Dei progetti esistono poi versioni diverse o multipli e nascono sia per esigenze dell'artista prima del layout definitivo, sia dopo a opera già esposta.
Corrispondono in sostanza a varianti dell’opera principale e possono riguardare: opere monocanale tradotte in un secondo momento in videoinstallazioni; videoinstallazioni che assumono nuove forme e realizzazioni espositive a seconda del contesto di riferimento.
Come scritto dalla studiosa francese Anne Marie Duguet:
Le installazioni […] Non hanno un solo modo di esistenza ma almeno due. In effetti quello che un collezionista acquista è un argomento, una descrizione tecnica, a volte delle immagini, degli elementi, un materiale, ma si tratta in realtà innanzitutto di un insieme di istruzioni e di un diritto di esposizione.
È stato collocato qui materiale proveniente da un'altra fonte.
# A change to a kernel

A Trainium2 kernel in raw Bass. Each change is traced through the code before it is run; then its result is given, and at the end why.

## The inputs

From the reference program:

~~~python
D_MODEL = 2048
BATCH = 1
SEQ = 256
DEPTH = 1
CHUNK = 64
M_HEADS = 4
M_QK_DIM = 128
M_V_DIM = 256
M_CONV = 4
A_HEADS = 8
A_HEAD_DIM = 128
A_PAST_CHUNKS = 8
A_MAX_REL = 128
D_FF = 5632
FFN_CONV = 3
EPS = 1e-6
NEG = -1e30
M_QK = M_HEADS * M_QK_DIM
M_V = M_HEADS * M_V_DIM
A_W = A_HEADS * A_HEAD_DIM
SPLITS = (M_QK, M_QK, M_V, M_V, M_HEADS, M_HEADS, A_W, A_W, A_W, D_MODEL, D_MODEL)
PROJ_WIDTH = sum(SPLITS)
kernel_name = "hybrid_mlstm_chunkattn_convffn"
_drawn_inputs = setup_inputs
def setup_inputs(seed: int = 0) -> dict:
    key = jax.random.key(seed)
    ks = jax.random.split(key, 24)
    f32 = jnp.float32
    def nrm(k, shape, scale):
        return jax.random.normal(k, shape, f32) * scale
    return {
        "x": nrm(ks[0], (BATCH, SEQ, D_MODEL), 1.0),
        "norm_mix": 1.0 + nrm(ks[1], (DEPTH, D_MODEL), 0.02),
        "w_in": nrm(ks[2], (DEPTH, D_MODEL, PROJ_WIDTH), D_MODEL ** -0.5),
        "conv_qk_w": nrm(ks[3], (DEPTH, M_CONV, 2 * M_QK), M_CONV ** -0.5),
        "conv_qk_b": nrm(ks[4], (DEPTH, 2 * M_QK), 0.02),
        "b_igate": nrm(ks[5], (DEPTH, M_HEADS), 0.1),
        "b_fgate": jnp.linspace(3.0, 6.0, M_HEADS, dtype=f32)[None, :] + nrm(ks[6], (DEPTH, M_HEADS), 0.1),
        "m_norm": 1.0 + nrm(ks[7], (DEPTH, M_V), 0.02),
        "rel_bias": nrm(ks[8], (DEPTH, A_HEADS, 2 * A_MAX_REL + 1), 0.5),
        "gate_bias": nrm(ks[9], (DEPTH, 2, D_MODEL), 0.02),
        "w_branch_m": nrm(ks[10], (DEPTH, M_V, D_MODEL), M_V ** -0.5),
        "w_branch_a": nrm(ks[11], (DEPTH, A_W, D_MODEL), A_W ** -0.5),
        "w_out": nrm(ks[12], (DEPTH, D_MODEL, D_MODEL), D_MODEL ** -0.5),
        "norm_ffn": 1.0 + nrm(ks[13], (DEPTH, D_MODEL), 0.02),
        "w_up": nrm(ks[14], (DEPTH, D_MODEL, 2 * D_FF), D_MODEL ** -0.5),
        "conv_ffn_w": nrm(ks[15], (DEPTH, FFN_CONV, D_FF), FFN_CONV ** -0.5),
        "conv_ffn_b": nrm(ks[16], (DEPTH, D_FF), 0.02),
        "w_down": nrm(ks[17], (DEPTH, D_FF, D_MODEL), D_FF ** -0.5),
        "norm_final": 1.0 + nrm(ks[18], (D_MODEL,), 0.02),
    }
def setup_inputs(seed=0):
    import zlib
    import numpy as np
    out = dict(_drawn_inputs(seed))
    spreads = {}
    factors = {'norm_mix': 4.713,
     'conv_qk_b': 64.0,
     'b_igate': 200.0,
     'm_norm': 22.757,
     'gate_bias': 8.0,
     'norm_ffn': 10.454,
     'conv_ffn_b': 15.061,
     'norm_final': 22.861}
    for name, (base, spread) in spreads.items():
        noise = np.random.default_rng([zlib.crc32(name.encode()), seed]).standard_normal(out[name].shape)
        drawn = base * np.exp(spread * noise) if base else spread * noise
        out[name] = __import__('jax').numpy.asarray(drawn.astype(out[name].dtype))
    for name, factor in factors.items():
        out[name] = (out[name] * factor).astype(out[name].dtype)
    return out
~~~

A questo stadio si può dire che l’opera è compatibile con una partitura musicale o un progetto architettonico135
Ogni videoinstallazione ha infatti una doppia valenza, una di stampo creativo progettuale ed una derivata dal suo essere oggettuale e quindi progettabile, adattabile, nonché interpretabile in funzione di spazi diversi.
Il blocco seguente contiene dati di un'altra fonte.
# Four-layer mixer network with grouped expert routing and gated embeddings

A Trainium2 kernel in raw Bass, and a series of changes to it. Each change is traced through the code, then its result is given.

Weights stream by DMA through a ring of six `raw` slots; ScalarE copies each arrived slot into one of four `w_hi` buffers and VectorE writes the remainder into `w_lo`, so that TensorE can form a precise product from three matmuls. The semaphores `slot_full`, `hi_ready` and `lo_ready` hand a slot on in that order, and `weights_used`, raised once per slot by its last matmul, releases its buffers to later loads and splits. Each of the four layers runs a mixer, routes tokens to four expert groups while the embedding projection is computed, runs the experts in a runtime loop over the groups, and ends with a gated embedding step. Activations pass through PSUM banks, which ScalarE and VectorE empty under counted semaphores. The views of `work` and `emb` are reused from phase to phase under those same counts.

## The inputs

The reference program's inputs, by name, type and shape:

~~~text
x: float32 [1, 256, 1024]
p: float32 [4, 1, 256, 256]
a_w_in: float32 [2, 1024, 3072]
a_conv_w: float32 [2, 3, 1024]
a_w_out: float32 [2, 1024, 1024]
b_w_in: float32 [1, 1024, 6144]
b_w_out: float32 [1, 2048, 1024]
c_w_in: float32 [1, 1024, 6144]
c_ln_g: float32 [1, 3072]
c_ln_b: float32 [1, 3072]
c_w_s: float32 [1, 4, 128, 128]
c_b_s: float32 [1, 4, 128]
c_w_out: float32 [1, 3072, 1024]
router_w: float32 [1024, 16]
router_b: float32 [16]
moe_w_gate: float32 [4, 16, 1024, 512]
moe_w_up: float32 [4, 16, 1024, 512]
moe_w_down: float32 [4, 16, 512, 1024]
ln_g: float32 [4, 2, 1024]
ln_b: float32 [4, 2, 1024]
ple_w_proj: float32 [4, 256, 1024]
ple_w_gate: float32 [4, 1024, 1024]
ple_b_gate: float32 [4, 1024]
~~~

Le versioni rintracciate sono molteplici e fanno parte del repertorio artistico di Wolf Vostell, di Bill Viola e di Studio Azzurro, ma sotto varie forme sono presenti anche in 135Cfr. Anne-Marie Duguet IInstallazioni video e interattive...cit., p. 13.
altri artisti, Sambin su tutti.
Insieme ai multipli, o versioni, esistono poi le così definite prove progettuali.
Queste sono frammenti di progettazione, schizzi e ripensamenti, svincolati da esatte connotazioni spazio-temporali, eseguiti un po' ovunque e con ciò che si ha a disposizione: dalla carta velina a quella millimetrata; dal foglio da disegno al blocco notes.
Ci sono poi i dettagli progettuali. Disegni mirati accompagnati da appunti e indicazioni precise. Eseguiti con tecniche varie su supporti più “professionali”, sono importantissimi per le videoinstallazioni e i progetti performativi.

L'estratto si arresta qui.